Such a new reading does not leave human sinfulness out of the picture nor does it even change our definition of it much. It is still very much about an ungratefulness we link with disobedience and "falling short" of the reality God calls us to be and embrace in our loving, our stewardship of life in all of its forms and stages, and our worship of the One Creator God. Sin is still about substituting our own versions of God for the real One based on partial and fragmentary revelations and being "satisfied" with a religion whose focus is too much on the now-dead past while we resist (fail to entrust everything in faith to) the ever-surprising God who wills to make everything definitively new. Sin is about enmeshment in this passing world and its fragmentary vision; it shows itself in resistance to the coming Kingdom (the sovereignty and realm) of God which is already in our midst in a proleptic way and seeks to pervade and transfigure all we are and know. Sin is about a resistance or lack of openness to the qualitatively new and surprising (kainotes), the reality we know as eternal or absolute future; when we embrace or otherwise become enmeshed in that lack of openness we are left only with the world of transience and death. After all, sin and death, in all of their forms and degrees are precisely about a lack of future.
Today's readings from Isaiah and Matthew fit very well in underscoring these dynamics, both those of Advent and the futurity it inaugurates and celebrates, as well as of sin and its resistance to newness and future. Isaiah's language is classic for us. He reminds us that so long as we are disobedient to the Commandments of God we have no future; we will not prosper. I think today we need to hear the term "Commandments" as referring to those imperatives of gratefully loving, stewarding life, and worshiping God which are the keys to any futurity. Obedience is a matter of hearkening to these, that is, being open and attentive to them in all of the ways and places they come to us as we embrace whatever they call us to. Obedience is the responsive behavior of those who are grateful.
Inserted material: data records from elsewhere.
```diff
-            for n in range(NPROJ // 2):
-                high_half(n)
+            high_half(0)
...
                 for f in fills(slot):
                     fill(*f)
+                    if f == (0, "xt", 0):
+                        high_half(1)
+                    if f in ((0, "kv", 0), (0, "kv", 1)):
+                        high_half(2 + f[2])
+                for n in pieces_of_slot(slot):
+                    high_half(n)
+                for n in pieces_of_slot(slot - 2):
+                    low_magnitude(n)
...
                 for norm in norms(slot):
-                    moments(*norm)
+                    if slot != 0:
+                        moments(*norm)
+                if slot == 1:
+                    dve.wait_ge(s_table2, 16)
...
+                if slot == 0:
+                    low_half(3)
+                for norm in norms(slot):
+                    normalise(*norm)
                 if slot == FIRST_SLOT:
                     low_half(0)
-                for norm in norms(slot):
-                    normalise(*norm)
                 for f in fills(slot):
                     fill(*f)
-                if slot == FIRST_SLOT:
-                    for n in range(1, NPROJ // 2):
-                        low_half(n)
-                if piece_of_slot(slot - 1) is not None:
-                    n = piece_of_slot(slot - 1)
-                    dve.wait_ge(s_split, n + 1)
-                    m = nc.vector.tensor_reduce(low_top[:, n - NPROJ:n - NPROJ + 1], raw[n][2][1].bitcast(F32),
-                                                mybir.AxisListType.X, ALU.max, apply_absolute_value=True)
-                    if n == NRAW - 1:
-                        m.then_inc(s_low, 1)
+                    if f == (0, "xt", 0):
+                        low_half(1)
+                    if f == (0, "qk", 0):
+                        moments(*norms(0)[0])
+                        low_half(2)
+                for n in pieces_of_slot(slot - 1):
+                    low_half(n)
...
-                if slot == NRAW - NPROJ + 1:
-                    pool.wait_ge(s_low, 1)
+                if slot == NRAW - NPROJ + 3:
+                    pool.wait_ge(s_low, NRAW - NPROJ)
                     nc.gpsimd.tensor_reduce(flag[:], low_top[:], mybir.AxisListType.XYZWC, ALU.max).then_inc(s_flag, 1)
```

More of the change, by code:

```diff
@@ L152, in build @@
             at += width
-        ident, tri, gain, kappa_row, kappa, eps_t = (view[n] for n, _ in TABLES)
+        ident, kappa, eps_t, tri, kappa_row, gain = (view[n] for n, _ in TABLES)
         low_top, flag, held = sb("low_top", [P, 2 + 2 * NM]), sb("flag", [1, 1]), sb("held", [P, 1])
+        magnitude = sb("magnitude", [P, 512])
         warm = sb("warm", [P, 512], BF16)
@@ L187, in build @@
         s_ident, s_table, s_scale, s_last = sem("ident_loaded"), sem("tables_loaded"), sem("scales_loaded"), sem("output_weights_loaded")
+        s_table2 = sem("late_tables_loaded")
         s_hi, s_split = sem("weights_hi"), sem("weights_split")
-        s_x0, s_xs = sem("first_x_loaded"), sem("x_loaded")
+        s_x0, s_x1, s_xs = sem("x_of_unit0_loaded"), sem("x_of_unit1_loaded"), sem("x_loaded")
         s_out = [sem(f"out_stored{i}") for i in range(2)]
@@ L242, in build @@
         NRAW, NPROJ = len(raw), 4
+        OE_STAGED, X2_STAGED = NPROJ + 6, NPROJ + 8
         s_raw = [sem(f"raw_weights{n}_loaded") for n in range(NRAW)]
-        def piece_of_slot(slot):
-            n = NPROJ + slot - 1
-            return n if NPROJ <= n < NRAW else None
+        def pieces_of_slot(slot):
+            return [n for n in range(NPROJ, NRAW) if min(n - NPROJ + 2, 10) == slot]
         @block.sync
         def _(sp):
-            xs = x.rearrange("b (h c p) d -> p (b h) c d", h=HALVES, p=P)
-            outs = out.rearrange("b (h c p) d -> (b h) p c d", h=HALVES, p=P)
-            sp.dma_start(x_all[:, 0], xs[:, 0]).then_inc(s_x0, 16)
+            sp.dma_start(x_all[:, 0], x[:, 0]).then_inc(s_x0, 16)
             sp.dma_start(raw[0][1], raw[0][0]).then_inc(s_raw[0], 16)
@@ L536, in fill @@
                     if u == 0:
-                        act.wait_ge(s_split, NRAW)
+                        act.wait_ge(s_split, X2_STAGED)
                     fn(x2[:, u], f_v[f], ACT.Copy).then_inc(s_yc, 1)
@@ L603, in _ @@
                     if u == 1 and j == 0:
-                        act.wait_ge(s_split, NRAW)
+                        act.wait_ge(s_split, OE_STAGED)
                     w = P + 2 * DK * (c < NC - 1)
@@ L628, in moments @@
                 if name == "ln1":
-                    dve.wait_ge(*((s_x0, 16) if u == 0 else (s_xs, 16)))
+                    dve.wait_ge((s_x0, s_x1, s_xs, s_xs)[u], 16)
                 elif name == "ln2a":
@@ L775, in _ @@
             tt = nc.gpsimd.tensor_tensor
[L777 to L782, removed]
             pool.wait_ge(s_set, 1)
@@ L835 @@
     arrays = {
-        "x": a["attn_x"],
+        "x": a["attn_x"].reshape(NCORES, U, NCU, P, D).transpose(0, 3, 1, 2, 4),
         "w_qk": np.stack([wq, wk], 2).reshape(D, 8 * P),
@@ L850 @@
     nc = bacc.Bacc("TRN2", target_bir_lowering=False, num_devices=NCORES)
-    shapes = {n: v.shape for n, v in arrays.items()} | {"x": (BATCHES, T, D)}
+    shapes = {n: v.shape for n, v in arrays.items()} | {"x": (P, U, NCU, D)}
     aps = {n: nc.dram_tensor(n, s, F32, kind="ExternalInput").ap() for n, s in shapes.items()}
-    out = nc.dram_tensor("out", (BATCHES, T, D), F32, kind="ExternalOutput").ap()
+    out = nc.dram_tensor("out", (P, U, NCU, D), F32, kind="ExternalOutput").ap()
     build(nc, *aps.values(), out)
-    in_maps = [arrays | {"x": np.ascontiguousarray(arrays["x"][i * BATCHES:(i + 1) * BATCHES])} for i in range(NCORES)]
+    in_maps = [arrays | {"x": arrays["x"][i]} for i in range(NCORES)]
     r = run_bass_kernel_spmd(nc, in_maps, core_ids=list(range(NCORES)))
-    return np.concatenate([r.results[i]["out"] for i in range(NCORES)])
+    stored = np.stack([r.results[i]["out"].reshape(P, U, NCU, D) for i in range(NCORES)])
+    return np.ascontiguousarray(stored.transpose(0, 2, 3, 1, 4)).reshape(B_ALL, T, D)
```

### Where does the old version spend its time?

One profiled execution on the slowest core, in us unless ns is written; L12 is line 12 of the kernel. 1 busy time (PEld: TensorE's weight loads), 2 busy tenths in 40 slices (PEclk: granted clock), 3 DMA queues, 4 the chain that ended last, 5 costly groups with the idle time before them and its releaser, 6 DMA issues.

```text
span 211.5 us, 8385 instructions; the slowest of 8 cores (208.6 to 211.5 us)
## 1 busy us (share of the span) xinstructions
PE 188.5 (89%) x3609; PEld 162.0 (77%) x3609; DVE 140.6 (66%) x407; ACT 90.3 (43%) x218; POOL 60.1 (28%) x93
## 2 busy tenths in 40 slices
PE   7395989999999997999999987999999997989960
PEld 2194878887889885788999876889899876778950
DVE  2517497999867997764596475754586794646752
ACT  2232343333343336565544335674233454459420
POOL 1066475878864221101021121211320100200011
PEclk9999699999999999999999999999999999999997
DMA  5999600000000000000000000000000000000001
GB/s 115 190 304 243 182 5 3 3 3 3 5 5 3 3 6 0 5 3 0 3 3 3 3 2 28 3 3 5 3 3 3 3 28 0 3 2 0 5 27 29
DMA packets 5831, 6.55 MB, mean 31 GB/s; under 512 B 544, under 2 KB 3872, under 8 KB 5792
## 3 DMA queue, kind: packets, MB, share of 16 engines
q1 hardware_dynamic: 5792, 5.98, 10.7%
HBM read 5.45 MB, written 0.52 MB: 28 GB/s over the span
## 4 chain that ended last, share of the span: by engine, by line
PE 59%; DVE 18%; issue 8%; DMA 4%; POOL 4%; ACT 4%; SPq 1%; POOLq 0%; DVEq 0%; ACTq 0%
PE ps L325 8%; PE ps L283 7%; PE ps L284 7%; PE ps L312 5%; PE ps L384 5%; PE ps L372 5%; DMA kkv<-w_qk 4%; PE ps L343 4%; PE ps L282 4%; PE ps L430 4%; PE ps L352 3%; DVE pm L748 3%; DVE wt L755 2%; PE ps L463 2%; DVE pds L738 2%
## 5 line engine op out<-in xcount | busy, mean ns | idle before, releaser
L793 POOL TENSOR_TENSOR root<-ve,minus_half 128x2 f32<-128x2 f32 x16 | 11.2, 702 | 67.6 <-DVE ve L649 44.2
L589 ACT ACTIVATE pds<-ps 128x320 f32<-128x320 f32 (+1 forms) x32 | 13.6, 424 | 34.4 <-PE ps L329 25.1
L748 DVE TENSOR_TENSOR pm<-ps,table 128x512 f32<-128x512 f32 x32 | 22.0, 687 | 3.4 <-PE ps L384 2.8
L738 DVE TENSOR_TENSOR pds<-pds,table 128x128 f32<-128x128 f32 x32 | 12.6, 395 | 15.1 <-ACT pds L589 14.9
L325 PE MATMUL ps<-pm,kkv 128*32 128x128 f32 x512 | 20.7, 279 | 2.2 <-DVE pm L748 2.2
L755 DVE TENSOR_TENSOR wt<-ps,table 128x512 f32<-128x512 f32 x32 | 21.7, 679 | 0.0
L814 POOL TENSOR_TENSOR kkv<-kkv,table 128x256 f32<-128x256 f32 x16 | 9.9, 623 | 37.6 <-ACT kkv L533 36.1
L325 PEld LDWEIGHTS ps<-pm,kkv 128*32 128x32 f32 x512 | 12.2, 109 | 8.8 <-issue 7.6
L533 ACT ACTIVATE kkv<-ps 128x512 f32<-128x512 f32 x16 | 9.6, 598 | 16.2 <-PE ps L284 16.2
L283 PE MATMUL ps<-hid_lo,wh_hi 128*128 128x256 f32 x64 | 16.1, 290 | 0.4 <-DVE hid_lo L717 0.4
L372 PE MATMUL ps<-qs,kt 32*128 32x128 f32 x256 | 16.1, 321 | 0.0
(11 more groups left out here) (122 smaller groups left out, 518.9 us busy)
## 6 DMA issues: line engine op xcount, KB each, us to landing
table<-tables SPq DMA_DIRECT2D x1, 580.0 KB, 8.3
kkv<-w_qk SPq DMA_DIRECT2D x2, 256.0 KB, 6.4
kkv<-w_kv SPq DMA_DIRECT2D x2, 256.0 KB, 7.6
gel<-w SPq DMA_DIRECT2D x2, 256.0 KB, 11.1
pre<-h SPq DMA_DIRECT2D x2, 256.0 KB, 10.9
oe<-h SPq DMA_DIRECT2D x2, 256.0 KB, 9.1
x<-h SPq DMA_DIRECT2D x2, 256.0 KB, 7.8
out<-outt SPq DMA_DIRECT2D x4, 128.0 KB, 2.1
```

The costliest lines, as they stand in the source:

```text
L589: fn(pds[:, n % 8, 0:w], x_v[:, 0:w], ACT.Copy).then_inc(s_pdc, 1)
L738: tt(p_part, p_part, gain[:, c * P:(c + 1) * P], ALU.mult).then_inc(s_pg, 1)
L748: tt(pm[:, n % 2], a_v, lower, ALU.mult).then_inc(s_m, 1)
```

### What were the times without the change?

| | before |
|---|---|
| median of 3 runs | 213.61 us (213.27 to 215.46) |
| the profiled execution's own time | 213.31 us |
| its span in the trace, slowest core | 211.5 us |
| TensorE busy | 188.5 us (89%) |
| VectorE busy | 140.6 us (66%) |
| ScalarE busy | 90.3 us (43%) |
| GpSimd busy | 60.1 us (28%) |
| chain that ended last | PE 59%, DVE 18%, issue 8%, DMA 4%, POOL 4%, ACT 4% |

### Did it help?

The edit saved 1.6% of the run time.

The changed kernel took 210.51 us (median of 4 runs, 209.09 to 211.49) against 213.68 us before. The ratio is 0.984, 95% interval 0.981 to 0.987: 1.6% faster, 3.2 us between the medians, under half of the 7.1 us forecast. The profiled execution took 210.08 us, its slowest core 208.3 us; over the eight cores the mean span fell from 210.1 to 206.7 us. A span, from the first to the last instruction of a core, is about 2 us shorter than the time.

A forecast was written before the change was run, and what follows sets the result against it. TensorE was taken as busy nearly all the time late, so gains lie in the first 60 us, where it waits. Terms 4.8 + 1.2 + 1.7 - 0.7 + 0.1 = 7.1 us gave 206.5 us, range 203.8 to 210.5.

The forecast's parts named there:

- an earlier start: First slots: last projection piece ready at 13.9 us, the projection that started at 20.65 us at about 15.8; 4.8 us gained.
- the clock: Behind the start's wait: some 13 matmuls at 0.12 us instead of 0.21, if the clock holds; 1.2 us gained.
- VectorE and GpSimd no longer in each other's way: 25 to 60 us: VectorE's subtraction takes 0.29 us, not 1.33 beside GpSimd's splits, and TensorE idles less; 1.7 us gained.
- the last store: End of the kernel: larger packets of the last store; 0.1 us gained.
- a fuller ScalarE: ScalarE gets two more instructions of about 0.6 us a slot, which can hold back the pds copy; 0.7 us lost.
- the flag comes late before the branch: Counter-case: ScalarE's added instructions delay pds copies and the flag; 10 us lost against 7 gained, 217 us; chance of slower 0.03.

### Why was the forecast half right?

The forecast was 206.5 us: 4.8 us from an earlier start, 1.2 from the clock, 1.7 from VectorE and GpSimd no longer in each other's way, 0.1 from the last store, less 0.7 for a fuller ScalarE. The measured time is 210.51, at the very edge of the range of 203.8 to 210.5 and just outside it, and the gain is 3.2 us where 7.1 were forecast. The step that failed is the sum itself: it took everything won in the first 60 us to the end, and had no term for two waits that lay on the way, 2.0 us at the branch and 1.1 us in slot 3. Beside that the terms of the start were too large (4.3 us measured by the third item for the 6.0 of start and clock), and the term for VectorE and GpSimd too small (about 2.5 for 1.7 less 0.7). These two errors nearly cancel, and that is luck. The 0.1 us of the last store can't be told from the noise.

The Gospel lection tells a wonderful story of prophetic and messianic gifts of God (symbolized most fully by John the Baptist and Jesus of Nazareth) given freely to God's People --- only to be met with narrow minded criticism and hardhearted ingratitude. God is trying to do something new, trying to bring creation to fulfillment in a "New Creation" of freedom, holiness, and eternal life and human beings representing God's chosen people are resistant. Now John the Baptist himself had come to wonder if Jesus was really the Messiah John had prepared people for; things were looking bad for both John and Jesus and Jesus did seem to be pretty different than the One John had been proclaiming.
Jesus responded to John's questions by pointing to the things God was doing through him to give the blind and crippled a new and full future --- just as Isaiah had promised. Then Jesus uses the image of children engaged in petty bickering as they play games mimicking weddings and funerals. It is important to note that these are ordinarily the most joyful and poignant celebrations of life, love and the hope of a future grounded in God we know. Similarly funerals are those moments marking the terrible sadness and grief of sin and death in separation from God --- though they too may be transformed into celebrations of an eternal hope and future. Jesus reminds the adults listening to him that --- in something that was deadly serious --- God played them a dirge (called them to serious repentance and conversion) culminating in the prophet John and a wedding hymn in Jesus his Anointed One, but they resisted and rejected both. Instead, they criticized John as a crazy person, and called Jesus a drunkard and glutton. Theological arrogance, religious complacency (lukewarmness) or superiority, outright cynicism or hardheartedness --- whatever the roots of this ingratitude it gave no room at all to a faith (trust) that allowed God to do something new in and with our world.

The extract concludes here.